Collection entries

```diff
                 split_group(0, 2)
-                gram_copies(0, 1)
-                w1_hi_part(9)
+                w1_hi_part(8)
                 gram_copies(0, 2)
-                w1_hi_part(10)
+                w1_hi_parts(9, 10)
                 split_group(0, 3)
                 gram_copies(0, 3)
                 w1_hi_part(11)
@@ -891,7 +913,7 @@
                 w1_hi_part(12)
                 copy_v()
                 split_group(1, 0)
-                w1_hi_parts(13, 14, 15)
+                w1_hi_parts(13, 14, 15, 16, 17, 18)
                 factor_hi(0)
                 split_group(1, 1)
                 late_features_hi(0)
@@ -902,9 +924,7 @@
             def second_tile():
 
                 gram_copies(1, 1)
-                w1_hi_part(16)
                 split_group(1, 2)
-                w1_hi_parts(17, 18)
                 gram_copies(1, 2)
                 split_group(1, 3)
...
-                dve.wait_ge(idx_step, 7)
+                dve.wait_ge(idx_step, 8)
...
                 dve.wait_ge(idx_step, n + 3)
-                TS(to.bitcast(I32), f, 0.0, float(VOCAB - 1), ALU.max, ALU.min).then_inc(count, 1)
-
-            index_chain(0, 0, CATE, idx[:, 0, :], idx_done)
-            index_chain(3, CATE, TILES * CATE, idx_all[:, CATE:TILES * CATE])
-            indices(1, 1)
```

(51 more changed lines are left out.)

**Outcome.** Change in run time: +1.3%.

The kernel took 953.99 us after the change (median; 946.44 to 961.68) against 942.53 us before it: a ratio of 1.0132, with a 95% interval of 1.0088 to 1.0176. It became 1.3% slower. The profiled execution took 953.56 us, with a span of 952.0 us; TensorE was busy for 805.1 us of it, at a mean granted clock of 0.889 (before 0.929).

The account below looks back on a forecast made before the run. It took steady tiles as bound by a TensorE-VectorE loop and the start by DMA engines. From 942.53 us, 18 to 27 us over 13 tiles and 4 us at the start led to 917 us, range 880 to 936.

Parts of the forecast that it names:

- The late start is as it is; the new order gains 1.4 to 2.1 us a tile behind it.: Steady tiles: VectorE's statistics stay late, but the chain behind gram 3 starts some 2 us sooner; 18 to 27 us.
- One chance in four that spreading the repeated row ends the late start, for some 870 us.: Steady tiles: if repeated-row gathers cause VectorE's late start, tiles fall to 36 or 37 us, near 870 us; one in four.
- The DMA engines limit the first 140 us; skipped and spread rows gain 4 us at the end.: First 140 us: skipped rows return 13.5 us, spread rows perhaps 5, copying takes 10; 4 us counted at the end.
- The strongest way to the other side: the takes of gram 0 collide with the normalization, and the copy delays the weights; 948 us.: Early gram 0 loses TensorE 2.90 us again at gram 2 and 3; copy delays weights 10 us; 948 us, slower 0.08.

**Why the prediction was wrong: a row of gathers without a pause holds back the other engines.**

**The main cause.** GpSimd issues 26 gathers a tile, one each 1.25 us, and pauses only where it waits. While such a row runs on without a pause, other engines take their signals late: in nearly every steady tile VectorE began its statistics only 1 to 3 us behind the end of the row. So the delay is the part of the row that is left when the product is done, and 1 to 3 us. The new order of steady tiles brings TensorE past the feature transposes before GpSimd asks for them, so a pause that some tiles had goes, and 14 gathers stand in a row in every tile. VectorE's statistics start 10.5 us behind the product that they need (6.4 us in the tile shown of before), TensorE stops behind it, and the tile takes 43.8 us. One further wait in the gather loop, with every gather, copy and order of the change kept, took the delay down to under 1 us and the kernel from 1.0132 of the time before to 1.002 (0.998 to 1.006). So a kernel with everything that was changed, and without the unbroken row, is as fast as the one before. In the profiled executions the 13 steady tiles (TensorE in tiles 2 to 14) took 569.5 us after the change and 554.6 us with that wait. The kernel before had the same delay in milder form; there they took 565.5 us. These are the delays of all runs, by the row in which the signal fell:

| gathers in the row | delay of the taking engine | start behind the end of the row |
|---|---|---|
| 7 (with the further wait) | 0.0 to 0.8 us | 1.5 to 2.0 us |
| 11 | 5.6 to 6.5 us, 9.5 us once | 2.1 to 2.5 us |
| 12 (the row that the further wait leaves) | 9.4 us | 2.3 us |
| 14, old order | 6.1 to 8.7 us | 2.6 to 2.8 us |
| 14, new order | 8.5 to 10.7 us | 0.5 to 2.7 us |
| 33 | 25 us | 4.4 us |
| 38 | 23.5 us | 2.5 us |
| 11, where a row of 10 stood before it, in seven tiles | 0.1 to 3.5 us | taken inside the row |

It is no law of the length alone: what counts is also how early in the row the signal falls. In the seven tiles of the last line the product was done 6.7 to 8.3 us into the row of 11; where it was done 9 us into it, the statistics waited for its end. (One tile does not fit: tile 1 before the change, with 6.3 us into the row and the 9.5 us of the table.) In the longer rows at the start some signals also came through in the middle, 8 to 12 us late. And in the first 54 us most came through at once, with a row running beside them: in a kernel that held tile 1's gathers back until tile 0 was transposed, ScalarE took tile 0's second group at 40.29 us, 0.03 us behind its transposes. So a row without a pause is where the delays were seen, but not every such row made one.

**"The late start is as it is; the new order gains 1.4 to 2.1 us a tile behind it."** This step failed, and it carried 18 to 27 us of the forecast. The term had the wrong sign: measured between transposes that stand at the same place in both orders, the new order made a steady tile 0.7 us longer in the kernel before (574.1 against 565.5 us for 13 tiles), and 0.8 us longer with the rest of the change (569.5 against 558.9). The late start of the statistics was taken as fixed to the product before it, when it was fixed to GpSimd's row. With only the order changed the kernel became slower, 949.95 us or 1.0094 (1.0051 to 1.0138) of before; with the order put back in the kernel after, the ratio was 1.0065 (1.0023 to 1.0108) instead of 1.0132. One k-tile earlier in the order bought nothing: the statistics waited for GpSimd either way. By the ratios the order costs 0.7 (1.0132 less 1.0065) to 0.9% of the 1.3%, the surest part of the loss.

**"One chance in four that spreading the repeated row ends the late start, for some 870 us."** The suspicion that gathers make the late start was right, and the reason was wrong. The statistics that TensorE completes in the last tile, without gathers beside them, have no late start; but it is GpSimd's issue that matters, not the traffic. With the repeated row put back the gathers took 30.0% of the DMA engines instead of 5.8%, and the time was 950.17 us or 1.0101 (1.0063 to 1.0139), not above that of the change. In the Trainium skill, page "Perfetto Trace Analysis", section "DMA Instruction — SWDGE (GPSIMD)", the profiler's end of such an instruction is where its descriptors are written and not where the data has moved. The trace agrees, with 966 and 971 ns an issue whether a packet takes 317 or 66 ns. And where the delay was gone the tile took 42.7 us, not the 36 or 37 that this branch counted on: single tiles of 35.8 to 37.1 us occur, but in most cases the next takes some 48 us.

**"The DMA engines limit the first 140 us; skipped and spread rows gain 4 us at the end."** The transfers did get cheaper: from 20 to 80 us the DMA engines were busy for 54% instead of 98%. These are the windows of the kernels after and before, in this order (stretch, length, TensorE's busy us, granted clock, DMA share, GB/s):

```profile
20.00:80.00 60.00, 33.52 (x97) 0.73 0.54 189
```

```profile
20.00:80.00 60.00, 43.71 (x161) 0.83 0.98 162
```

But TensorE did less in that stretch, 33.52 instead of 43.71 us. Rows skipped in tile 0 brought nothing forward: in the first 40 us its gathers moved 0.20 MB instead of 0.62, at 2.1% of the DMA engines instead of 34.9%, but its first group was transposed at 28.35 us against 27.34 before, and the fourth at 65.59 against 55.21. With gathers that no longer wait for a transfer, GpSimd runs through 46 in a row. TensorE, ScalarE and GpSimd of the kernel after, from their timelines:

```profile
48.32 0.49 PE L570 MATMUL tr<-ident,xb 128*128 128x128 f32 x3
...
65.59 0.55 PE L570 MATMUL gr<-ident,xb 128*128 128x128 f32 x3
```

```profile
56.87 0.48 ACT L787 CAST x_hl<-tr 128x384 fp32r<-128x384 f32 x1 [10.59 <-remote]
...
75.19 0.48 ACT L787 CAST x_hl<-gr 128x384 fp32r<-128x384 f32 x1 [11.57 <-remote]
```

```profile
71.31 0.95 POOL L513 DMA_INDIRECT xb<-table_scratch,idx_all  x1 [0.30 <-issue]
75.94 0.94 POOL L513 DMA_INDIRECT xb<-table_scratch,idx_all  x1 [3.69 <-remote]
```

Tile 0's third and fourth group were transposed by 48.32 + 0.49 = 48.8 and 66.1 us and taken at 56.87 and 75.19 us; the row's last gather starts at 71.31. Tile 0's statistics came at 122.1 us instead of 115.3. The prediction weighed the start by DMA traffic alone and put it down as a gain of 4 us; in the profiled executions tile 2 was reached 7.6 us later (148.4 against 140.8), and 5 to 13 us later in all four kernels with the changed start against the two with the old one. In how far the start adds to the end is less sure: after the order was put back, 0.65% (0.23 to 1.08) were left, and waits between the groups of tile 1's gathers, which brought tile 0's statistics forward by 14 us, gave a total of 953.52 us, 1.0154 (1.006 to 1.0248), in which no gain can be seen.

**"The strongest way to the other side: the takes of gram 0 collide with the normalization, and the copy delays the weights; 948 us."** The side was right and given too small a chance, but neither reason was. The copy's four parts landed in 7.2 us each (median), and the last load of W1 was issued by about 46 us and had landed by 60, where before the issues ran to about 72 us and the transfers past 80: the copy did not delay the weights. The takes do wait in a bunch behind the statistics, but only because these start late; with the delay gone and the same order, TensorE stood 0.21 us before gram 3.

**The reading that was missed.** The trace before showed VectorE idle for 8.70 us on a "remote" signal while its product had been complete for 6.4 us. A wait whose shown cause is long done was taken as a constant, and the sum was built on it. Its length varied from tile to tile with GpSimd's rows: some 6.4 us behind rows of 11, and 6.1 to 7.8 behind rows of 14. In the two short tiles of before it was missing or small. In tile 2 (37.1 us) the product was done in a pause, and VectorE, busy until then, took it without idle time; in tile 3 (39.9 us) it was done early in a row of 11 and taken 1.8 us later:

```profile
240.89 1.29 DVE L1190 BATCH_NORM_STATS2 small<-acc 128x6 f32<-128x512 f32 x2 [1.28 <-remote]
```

## EXERCISE
Search the entries for the word "POOL". Copy every line where it occurs.

## SOLUTION BELOW
71.31 0.95 POOL L513 DMA_INDIRECT xb<-table_scratch,idx_all  x1 [0.30 <-issue]
75.94 0.94 POOL L513 DMA_INDIRECT xb<-table_scratch,idx_all  x1 [3.69 <-remote]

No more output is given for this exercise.